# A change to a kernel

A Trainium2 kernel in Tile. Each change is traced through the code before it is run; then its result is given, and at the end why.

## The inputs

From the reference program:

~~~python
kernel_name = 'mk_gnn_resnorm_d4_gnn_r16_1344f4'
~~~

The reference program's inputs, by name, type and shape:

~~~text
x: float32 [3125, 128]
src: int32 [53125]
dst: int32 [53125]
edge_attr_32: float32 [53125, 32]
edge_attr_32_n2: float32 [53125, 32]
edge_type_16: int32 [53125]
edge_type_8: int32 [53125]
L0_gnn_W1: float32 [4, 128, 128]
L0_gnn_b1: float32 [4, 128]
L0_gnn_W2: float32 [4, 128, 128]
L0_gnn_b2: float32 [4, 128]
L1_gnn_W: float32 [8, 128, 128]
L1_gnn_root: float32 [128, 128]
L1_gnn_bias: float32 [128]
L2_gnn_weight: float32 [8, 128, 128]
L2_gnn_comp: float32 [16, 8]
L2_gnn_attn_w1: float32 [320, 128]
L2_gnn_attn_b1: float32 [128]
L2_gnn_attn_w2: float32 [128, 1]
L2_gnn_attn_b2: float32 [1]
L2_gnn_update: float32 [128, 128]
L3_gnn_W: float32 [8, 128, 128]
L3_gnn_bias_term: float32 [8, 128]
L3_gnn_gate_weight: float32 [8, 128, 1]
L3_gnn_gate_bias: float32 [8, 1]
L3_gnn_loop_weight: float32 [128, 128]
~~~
□ □ □ □ □
**TO DO:**
Restate the data above word for word.

**REPLY TO THE TASK:**
# A change to a kernel

A Trainium2 kernel in Tile. Each change is traced through the code before it is run; then its result is given, and at the end why.

## The inputs

From the reference program:

~~~python
kernel_name = 'mk_gnn_resnorm_d4_gnn_r16_1344f4'
~~~

The reference program's inputs, by name, type and shape:

~~~text
x: float32 [3125, 128]
src: int32 [53125]
dst: int32 [53125]
edge_attr_32: float32 [53125, 32]
edge_attr_32_n2: float32 [53125, 32]
edge_type_16: int32 [53125]
edge_type_8: int32 [53125]
L0_gnn_W1: float32 [4, 128, 128]
L0_gnn_b1: float32 [4, 128]
L0_gnn_W2: float32 [4, 128, 128]
L0_gnn_b2: float32 [4, 128]
L1_gnn_W: float32 [8, 128, 128]
L1_gnn_root: float32 [128, 128]
L1_gnn_bias: float32 [128]
L2_gnn_weight: float32 [8, 128, 128]
L2_gnn_comp: float32 [16, 8]
L2_gnn_attn_w1: float32 [320, 128]
L2_gnn_attn_b1: float32 [128]
L2_gnn_attn_w2: float32 [128, 1]
L2_gnn_attn_b2: float32 [1]
L2_gnn_update: float32 [128, 128]
L3_gnn_W: float32 [8, 128, 128]
L3_gnn_bias_term: float32 [8, 128]
L3_gnn_gate_weight: float32 [8, 128, 1]
L3_gnn_gate_bias: float32 [8, 1]
L3_gnn_loop_weight: float32 [128, 128]
~~~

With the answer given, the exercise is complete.